Data items
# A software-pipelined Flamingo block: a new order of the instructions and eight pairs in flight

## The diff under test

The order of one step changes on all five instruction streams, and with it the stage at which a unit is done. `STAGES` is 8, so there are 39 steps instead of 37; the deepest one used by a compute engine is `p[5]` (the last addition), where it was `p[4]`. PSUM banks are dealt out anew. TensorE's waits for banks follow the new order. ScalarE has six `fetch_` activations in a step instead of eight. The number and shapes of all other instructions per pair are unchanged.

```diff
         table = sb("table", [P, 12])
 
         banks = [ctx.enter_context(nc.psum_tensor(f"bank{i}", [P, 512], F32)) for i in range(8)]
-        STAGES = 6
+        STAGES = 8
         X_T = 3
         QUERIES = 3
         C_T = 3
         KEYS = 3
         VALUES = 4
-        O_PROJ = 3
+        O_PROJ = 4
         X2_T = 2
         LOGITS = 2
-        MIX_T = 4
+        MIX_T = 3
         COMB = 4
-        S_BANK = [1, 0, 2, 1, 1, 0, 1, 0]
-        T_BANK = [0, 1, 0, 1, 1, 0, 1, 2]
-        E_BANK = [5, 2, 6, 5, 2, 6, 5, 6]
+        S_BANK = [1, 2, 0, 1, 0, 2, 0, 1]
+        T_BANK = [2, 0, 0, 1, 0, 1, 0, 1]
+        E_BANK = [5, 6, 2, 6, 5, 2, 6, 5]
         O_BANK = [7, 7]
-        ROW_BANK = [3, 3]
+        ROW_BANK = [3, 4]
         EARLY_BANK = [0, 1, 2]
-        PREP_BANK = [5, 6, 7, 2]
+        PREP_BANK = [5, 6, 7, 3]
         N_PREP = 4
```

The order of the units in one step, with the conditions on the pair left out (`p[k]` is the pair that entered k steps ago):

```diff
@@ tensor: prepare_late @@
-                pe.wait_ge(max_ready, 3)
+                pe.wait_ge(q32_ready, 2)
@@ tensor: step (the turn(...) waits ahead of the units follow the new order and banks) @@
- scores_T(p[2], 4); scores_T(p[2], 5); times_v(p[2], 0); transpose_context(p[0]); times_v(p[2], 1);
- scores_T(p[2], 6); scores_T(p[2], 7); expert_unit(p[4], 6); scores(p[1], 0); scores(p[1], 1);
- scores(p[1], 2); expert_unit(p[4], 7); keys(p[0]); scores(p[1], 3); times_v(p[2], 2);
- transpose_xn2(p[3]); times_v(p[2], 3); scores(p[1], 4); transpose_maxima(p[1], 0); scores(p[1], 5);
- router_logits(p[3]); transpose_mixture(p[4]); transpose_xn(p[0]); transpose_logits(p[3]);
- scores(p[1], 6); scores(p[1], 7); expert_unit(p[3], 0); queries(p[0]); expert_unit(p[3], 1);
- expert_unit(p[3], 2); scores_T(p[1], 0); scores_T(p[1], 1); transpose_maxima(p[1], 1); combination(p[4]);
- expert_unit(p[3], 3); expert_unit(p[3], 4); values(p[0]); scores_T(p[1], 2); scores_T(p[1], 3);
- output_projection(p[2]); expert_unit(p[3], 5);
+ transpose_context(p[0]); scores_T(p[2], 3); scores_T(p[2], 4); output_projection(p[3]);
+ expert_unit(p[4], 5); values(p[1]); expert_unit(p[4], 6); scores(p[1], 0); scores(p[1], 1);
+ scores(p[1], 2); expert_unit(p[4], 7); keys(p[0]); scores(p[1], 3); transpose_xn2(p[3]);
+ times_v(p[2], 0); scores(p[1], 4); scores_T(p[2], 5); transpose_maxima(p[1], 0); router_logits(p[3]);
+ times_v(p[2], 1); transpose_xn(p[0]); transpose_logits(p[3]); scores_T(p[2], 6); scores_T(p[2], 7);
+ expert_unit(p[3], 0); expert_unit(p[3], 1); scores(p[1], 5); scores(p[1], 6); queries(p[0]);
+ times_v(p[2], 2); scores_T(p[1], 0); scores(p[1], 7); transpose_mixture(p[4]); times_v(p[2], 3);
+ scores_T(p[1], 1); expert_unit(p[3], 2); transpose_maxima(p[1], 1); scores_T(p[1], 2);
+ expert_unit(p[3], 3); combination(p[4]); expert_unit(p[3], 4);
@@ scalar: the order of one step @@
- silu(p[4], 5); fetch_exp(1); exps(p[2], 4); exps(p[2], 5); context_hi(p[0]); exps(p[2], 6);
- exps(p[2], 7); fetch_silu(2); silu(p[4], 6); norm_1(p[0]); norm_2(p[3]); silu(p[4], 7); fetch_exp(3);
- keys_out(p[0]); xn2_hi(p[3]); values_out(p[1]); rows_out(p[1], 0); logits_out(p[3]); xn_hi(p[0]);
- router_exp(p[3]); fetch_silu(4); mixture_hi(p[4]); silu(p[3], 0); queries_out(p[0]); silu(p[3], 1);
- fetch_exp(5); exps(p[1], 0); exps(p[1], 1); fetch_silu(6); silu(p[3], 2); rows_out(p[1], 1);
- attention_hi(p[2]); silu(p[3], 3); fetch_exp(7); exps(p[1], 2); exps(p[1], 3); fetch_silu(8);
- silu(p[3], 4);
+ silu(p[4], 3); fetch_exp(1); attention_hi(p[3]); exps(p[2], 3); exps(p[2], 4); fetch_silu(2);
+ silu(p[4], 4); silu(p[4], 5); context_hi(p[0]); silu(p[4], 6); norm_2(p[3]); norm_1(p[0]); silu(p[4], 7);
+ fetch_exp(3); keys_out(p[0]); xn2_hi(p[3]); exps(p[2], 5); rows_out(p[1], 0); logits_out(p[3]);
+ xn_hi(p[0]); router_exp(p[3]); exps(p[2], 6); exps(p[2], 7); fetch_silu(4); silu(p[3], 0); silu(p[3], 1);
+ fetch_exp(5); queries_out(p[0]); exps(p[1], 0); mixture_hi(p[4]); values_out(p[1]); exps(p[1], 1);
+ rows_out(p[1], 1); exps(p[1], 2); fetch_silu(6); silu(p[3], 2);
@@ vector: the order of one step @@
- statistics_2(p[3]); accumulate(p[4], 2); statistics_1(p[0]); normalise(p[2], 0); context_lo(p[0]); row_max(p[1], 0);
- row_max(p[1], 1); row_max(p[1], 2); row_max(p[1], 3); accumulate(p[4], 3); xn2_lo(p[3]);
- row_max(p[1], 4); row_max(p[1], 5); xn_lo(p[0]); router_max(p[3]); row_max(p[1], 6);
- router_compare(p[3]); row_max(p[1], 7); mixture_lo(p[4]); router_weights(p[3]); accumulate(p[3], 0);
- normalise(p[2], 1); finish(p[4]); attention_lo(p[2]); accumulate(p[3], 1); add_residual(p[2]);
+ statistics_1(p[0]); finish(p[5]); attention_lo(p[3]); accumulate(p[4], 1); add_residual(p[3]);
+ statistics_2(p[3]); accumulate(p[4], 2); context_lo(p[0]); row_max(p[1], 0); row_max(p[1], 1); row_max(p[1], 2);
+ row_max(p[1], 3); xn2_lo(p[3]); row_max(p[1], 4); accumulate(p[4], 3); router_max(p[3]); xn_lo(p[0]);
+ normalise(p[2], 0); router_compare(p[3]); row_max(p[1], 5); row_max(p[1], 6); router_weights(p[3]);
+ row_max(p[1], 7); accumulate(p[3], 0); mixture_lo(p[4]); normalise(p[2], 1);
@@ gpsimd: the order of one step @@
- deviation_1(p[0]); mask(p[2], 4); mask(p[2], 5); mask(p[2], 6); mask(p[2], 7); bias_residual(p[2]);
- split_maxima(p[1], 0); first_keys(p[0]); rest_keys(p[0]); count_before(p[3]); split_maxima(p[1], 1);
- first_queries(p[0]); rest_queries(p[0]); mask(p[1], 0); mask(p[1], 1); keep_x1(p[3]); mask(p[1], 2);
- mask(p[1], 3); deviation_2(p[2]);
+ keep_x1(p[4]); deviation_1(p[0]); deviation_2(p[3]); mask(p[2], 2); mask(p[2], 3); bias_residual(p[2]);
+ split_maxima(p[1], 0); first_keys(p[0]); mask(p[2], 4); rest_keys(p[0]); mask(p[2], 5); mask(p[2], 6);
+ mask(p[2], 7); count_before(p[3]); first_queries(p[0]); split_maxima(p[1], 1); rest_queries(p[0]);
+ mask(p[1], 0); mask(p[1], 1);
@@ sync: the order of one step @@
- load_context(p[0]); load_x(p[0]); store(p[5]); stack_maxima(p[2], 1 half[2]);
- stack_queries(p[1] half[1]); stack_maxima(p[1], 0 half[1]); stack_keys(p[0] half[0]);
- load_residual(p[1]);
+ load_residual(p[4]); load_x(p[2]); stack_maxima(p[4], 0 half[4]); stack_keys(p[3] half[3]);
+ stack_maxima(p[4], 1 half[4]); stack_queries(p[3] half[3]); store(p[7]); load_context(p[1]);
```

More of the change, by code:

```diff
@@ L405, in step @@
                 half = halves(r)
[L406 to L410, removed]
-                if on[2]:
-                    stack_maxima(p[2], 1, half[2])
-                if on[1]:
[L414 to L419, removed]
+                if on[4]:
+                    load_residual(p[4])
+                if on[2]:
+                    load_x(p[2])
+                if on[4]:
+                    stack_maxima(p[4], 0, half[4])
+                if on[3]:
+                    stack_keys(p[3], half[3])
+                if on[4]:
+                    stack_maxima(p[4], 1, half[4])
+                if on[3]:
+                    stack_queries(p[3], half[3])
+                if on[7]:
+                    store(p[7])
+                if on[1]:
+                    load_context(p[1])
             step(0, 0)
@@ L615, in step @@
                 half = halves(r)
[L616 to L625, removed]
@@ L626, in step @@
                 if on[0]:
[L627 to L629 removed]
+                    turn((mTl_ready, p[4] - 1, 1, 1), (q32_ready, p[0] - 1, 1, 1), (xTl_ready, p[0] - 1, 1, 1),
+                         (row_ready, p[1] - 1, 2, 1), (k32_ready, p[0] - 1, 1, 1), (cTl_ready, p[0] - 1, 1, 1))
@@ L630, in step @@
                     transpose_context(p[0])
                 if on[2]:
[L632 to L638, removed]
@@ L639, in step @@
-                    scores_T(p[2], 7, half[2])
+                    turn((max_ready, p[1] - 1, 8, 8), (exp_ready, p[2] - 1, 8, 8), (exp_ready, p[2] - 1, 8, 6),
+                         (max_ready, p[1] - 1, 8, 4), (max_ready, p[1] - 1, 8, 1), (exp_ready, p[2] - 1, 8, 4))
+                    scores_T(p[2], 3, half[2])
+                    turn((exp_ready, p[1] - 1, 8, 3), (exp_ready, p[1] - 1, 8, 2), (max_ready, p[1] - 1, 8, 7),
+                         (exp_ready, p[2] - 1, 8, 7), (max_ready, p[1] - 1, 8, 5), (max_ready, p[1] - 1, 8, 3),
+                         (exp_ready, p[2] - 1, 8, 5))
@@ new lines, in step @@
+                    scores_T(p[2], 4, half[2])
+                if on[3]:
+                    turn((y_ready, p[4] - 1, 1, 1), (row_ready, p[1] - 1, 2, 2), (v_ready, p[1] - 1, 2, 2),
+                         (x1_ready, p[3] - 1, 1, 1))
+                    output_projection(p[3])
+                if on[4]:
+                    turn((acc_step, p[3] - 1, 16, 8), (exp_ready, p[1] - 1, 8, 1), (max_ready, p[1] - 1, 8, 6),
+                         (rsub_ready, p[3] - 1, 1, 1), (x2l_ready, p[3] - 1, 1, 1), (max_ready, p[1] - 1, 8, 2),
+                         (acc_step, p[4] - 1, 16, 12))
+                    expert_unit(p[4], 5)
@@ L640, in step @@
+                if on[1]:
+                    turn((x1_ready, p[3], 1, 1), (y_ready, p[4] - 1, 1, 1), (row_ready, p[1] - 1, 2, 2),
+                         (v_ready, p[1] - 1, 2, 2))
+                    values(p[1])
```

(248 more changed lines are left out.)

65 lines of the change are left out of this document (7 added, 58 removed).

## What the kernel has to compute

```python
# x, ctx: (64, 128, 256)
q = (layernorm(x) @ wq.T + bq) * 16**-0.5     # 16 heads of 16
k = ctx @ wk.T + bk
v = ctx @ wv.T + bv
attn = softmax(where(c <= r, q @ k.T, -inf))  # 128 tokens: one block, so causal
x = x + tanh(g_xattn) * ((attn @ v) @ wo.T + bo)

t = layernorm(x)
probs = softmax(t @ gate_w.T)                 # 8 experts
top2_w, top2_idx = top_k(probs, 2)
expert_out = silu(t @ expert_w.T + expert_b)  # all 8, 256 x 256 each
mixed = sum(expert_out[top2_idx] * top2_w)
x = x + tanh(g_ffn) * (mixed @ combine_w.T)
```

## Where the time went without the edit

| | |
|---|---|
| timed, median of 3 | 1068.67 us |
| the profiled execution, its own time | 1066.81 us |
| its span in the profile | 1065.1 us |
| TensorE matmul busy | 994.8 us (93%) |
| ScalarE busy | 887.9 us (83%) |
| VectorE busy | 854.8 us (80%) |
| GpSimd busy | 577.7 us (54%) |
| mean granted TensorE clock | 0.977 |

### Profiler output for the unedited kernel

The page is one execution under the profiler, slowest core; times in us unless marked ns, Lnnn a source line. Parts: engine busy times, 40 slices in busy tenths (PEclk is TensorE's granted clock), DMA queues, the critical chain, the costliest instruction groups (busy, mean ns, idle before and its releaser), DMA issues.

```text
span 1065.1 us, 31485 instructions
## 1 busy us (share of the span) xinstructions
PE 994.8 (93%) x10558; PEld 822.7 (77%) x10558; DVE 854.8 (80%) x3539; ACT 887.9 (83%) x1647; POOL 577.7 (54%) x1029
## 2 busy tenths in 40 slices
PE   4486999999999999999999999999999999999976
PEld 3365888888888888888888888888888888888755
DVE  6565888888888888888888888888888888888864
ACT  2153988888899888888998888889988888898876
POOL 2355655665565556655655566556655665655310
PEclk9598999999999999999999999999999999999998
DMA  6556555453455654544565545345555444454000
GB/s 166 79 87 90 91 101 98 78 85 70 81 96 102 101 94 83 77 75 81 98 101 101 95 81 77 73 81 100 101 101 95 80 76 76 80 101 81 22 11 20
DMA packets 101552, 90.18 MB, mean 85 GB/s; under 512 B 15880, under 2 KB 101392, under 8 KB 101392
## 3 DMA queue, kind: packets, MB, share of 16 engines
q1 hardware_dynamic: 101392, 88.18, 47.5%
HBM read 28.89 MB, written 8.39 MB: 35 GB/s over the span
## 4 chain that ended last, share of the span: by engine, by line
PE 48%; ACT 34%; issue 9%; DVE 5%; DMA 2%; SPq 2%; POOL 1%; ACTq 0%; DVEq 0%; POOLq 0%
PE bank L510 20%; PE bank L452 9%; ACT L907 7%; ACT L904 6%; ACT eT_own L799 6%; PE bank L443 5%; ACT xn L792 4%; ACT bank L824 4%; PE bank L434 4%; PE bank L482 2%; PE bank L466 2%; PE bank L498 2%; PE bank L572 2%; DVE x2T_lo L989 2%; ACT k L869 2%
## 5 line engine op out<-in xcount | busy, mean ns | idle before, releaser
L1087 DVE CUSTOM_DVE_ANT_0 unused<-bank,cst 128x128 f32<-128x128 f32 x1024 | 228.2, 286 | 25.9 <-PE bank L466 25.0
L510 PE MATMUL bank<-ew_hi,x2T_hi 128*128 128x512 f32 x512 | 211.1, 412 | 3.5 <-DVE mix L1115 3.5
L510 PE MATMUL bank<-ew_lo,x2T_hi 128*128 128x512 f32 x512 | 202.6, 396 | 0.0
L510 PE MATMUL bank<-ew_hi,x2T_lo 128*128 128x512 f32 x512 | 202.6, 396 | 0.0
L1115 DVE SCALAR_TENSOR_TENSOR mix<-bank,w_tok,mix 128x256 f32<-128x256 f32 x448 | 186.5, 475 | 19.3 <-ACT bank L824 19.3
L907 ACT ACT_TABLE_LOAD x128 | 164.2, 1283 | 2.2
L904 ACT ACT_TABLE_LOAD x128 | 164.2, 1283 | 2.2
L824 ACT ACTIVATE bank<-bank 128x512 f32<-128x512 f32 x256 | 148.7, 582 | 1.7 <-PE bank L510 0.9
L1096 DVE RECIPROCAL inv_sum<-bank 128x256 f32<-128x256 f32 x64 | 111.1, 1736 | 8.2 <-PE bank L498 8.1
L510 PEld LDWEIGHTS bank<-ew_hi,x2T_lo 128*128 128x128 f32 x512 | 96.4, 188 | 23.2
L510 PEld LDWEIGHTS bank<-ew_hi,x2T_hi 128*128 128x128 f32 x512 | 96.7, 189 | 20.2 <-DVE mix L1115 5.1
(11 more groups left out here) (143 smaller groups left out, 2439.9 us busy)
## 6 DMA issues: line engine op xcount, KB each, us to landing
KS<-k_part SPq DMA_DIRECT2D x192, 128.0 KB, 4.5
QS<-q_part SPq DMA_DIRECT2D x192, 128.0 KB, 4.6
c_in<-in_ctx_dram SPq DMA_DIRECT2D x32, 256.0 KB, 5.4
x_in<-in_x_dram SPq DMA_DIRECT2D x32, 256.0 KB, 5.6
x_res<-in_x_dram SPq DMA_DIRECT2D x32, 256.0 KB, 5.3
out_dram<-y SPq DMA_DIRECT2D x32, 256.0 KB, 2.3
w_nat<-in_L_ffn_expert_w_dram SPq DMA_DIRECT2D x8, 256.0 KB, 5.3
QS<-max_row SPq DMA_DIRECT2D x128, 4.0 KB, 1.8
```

» **Work to be completed**: Please give the number of lines in the data above that hold "normalise", and write nothing else.

» **Reply to the exercise**: 4